Sin detenerse, avanzó hacia Isabella, quien permanecía sentada, y con naturalidad tomó su rostro entre las manos y la besó. Pero esta vez, el beso no fue casto ni superficial, fue lento, deliberado, con la presión suficiente para que el calor le ascendiera a las mejillas y el corazón, de ella, se le acelerara sin control. Isabella, sin entender cómo ni por qué, le correspondió. Sus labios se abrieron levemente, como si hubieran estado esperando ese contacto.

Gabriel sintió que correspondía y lo disfrutó, cuando se apartó, lo hizo despacio, rozando sus labios una última vez, disfrutando del leve temblor que sintió en ella.

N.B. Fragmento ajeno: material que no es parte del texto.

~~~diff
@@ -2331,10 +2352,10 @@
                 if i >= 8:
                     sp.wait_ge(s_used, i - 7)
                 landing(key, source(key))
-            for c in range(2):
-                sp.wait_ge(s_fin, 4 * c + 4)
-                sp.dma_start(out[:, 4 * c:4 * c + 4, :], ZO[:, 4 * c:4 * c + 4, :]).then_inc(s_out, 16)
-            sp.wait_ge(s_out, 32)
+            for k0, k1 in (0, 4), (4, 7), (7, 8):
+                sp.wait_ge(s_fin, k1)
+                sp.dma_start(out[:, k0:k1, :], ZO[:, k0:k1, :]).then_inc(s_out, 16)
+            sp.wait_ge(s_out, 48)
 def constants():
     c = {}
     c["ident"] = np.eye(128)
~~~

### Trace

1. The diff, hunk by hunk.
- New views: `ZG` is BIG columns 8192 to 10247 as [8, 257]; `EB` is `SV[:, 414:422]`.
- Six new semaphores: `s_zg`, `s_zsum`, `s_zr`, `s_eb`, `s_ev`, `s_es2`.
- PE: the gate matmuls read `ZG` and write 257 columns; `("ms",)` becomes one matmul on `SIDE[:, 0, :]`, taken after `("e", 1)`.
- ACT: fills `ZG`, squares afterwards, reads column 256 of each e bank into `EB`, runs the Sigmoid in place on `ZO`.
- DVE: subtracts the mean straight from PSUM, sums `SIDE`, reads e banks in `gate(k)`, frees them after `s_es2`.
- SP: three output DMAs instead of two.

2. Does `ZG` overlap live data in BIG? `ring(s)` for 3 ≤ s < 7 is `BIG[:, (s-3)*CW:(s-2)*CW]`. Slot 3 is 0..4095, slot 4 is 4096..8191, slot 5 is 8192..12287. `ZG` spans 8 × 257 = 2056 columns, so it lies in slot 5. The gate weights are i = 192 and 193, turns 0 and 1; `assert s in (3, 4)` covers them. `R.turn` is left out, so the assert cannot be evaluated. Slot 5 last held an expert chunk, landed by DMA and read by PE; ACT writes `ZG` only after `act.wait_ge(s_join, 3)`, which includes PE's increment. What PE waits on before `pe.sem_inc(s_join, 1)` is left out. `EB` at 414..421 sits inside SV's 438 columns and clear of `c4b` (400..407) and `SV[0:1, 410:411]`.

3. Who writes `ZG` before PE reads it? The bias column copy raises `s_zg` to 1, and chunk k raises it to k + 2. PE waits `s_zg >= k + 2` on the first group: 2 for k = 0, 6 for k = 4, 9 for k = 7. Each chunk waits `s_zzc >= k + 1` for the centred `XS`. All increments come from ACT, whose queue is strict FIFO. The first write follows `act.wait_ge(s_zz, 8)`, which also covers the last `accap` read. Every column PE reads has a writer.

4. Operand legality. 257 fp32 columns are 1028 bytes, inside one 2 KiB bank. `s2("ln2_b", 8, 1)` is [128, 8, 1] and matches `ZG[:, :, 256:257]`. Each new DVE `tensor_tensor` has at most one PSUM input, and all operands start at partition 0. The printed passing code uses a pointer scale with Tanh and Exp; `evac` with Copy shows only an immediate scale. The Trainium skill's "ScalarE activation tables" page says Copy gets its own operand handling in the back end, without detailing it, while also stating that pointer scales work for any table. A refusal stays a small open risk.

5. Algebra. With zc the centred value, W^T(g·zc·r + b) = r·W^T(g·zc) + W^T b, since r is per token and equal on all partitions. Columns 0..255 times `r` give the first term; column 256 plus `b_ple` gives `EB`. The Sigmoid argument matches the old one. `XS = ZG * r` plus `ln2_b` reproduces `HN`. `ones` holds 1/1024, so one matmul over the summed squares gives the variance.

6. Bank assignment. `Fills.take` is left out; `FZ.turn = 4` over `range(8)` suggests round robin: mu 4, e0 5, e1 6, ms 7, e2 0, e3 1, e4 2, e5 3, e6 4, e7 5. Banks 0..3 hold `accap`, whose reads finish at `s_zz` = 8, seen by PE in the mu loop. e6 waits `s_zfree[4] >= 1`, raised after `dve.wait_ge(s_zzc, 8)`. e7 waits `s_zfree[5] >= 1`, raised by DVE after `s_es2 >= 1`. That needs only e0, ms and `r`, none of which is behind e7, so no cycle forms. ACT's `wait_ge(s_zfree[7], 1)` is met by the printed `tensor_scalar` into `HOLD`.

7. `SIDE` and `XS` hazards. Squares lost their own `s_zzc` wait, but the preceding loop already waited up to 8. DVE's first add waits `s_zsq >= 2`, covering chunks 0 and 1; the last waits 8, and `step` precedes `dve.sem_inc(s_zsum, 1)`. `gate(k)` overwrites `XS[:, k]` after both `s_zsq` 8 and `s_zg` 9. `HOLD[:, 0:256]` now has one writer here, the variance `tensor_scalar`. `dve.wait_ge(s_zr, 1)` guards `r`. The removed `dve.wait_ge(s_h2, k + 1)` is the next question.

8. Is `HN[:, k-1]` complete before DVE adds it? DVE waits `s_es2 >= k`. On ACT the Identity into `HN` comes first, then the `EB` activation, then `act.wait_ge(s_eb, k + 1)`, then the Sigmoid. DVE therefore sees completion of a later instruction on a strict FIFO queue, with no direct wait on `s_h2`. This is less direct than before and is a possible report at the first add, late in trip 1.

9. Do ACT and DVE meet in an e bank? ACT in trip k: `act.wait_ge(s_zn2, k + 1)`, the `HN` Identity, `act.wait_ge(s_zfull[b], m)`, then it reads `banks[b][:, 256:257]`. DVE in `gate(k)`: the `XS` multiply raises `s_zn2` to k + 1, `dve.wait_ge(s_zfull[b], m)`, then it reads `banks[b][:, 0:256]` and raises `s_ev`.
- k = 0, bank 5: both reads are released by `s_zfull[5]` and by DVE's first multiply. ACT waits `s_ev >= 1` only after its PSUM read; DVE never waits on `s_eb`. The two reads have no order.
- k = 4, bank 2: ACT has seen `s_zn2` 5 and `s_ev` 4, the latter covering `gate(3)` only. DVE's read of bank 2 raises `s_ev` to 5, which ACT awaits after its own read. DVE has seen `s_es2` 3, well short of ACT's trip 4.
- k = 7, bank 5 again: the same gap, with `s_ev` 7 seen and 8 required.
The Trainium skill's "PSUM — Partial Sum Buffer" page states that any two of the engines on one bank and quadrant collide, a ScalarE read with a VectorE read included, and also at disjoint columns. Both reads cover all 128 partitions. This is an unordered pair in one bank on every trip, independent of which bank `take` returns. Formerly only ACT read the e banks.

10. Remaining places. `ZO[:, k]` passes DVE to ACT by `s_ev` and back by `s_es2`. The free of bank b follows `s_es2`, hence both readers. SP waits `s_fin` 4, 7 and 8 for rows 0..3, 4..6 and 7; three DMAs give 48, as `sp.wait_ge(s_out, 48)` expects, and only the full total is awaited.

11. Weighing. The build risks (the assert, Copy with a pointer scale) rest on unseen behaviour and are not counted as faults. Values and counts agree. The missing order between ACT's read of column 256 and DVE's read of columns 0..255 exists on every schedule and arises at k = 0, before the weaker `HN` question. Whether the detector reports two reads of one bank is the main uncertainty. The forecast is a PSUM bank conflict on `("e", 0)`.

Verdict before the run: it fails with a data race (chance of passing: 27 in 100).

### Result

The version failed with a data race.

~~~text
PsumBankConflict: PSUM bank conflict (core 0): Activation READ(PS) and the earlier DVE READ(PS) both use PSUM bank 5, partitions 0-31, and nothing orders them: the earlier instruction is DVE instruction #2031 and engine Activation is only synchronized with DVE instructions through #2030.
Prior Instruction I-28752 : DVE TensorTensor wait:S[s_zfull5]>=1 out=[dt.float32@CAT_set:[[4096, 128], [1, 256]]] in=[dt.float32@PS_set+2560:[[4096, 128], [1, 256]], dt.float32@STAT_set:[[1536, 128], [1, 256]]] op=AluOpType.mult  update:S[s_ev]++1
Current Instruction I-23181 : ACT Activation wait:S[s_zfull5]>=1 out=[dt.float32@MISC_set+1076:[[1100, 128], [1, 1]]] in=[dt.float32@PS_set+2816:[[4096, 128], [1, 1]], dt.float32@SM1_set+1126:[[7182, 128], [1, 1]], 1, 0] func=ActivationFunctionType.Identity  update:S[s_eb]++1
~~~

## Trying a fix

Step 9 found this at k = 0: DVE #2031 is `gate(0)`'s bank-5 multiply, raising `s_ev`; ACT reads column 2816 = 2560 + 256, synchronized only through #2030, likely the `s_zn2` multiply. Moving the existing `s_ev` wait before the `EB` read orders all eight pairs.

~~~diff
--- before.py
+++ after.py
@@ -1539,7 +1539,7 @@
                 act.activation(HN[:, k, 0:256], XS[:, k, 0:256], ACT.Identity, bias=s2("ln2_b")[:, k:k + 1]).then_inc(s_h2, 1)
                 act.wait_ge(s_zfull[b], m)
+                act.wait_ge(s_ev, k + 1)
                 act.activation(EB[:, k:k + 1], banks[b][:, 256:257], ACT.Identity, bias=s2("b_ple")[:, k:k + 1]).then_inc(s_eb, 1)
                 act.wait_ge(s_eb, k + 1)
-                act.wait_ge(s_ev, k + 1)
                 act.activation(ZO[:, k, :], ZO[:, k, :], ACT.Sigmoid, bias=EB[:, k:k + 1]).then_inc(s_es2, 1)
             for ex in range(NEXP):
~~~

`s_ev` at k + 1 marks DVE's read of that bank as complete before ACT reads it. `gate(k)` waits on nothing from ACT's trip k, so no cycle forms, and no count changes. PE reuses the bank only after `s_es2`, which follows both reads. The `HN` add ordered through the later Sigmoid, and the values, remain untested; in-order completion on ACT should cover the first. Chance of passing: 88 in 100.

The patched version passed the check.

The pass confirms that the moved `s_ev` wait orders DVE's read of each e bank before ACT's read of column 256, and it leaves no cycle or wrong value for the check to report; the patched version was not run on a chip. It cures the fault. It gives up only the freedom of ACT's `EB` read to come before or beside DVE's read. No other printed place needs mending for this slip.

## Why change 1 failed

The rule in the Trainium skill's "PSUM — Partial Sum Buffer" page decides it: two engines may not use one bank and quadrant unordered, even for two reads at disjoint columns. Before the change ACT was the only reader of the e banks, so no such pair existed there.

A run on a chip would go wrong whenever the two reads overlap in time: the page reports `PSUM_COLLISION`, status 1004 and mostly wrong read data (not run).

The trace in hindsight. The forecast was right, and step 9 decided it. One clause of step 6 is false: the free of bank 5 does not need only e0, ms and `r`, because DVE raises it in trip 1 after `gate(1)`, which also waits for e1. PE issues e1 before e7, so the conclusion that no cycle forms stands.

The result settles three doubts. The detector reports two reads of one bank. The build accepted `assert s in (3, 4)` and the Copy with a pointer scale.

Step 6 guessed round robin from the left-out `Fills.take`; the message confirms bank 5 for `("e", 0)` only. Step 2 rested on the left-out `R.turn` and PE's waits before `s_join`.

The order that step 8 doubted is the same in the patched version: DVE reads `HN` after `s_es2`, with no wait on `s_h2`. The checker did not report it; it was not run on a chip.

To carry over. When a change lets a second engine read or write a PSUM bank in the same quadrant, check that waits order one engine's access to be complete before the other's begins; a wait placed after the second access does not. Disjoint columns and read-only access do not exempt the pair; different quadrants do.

—Lamento haberme ido sin despedirme esta mañana —murmuró, acariciándole la mejilla con el pulgar antes de mirarla con complicidad—. ¿Nos veremos a la hora del almuerzo, verdad?

Ella solo pudo asentir, incapaz de pronunciar palabra, mientras sentía cómo el rubor le subía desde el cuello hasta las orejas. Gabriel miró al candidato, lo evaluó con rapidez y luego regresó su atención a su esposa.

—Continúa, no quiero interrumpir más —dijo antes de salir, satisfecho.

El resto de la entrevista transcurrió con dificultad, no lograba sacudirse la sensación que le había dejado ese beso. Cuando finalmente despidió al candidato, revisó sus notas y concluyó que no era lo que estaba buscando. Su perfil era demasiado alto, con demasiada experiencia para el puesto que necesitaba cubrir. Además, había algo en él que no le terminaba de cerrar.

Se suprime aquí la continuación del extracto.